Method Recovery Rate ↑ RISE ↓ MAS ↓
Perturbation 0.329 0.133 0.220
CLP 0.335 0.101 0.190
IFR 0.268 0.074 0.166
AttnLRP 0.189 0.155 0.249
FlashTrace 0.384 0.033 0.128

Efficiency Comparison

FlashTrace achieves a speedup of over 130x. For a 10K-token reasoning chain, naive multi-hop methods require hours, whereas FlashTrace completes in seconds.
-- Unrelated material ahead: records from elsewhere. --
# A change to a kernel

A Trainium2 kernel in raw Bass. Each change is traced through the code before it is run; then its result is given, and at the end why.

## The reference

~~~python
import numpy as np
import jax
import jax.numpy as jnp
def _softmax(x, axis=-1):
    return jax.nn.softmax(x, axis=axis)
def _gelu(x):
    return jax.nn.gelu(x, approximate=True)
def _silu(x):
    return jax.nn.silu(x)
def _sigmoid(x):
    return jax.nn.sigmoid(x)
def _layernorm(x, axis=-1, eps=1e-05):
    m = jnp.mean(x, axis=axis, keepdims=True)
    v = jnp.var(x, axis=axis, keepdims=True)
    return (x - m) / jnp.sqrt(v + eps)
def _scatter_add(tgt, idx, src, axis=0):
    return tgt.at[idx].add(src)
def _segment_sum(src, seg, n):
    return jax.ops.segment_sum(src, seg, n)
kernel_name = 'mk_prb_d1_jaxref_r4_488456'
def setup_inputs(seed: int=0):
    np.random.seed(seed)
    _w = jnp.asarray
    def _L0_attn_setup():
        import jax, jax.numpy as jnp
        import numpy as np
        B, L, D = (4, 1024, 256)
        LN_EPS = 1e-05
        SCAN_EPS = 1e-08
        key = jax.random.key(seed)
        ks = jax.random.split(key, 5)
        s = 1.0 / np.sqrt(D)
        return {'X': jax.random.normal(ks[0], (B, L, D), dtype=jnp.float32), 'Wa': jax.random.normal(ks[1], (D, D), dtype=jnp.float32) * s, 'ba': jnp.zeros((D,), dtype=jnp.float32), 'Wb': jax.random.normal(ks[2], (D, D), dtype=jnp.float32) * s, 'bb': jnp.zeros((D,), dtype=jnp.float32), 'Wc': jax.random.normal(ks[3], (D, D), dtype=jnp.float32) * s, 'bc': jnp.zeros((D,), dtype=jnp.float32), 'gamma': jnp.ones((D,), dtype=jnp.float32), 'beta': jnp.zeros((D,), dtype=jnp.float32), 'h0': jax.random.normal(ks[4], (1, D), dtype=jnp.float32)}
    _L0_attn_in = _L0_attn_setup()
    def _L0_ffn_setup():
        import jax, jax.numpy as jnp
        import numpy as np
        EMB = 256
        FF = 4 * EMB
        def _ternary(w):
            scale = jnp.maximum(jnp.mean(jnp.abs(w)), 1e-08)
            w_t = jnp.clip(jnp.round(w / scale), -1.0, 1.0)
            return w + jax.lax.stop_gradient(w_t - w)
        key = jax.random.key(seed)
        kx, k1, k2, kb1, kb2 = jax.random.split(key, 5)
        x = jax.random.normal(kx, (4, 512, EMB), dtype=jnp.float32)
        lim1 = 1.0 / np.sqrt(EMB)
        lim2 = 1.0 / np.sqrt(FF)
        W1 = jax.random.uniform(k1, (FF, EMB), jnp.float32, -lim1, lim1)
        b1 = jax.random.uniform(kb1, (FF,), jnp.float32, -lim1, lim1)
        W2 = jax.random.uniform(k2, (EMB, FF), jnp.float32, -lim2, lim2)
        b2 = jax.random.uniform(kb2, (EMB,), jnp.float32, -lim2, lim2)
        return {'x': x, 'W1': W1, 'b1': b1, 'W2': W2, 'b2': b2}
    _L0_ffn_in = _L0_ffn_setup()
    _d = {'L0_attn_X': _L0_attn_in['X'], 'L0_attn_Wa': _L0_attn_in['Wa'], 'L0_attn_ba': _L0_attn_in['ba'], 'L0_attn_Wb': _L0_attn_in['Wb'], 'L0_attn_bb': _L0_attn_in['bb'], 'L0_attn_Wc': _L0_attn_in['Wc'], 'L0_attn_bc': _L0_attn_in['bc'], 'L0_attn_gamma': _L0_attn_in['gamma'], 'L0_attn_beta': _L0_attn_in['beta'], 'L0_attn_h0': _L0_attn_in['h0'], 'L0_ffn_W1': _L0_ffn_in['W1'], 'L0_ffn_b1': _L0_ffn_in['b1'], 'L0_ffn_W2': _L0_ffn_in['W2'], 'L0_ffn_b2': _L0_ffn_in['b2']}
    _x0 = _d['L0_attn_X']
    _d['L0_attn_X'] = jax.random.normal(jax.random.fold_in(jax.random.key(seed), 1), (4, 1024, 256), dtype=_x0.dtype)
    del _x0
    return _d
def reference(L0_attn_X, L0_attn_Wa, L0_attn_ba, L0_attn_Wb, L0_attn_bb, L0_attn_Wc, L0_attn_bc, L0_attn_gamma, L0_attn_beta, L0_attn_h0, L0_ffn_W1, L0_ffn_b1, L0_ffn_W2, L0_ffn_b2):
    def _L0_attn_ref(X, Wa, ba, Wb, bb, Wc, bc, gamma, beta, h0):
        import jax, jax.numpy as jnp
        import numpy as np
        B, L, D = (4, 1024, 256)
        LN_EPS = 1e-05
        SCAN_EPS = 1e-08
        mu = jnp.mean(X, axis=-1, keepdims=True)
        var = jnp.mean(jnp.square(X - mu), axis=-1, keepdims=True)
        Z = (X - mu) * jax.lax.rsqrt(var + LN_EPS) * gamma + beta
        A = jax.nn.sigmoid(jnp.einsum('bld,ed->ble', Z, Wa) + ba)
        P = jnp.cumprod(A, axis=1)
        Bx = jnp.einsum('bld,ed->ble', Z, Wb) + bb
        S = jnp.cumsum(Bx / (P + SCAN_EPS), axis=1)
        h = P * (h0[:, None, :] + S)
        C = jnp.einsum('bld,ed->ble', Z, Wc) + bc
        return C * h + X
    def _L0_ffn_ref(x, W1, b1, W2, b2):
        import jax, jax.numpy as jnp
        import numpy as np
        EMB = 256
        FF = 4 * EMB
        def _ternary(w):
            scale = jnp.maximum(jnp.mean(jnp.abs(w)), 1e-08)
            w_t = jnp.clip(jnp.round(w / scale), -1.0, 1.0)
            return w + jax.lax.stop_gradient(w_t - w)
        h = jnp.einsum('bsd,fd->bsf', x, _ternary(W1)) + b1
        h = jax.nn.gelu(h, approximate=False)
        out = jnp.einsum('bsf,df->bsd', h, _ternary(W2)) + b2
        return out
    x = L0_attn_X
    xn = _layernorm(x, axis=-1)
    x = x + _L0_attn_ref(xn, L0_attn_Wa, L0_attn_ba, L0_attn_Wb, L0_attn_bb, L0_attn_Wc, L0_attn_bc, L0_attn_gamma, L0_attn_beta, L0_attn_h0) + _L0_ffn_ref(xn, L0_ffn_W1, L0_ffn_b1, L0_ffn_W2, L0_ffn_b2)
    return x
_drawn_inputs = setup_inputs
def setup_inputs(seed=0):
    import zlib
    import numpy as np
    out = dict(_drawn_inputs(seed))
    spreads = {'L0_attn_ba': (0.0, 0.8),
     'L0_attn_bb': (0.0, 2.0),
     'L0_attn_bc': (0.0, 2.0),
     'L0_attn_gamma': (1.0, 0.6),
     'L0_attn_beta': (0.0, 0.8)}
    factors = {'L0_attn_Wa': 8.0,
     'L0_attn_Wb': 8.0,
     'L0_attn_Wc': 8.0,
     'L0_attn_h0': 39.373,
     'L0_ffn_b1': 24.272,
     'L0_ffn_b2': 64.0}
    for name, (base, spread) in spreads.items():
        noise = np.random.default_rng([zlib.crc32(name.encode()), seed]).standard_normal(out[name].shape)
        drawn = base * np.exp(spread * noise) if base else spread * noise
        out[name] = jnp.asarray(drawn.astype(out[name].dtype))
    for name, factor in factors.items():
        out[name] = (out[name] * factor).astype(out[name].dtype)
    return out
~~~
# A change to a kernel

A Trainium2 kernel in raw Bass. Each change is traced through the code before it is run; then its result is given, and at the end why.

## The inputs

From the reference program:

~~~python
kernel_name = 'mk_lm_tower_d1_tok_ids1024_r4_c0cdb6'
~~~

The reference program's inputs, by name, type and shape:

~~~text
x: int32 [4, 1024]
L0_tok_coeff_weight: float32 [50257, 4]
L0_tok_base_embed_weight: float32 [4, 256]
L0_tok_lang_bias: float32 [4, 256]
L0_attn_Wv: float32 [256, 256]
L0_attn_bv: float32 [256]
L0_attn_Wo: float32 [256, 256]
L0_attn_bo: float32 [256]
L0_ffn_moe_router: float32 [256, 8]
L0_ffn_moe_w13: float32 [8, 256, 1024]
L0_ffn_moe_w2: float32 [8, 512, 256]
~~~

Recursive Attribution Analysis

  • Changes in Attribution Distribution from Hop 1 to Hop 2: Importance shifts from reasoning tokens near the output to earlier reasoning tokens and input context.
  • Even a single recursive hop significantly improves fidelity.
  • Improvement is consistent across different models and data distributions.

Highlights & Insights

  • Elegant Theoretical Derivation: Leverages the linearity of attention to reduce complexity from \(\mathcal{O}(M \cdot N)\) to \(\mathcal{O}(N)\).
  • High Practical Utility: The 130x speedup turns long-horizon reasoning chain attribution from impractical to highly feasible.
  • Generality of Recursive Attribution: Extends naturally to weighted span settings with zero additional computational overhead.
  • Clear Problem Definition: Systematically formalizes the multi-token attribution problem for reasoning LLMs.
  • Thorough Experiments: Validated across various tasks such as long-context retrieval, synthetic reasoning, and multi-step QA.

Limitations & Future Work

  • Proximity-based attribution assumes the effectiveness of the L1 norm in high-dimensional spaces, which may not hold in all scenarios.
  • The number of hops for recursive attribution requires manual configuration.
  • The aggregation method (summation) of tokens within a span might be overly simplistic.
  • Modern gradient-based methods (such as Integrated Gradients) were not systematically compared under the same efficiency budget.
  • The applicability to non-autoregressive models (such as encoder-decoder architectures) has not been explored.

Rating

⭐⭐⭐⭐⭐ (5/5)

This is an exquisite piece of work featuring a clear problem definition, elegant theoretical derivation, a practical technical proposal, and thorough experimental validation. Against the backdrop of the increasing popularity of reasoning LLMs, addressing their interpretability holds crucial timeliness and practical value. The 130x speedup makes attributing long reasoning chains feasible for the first time.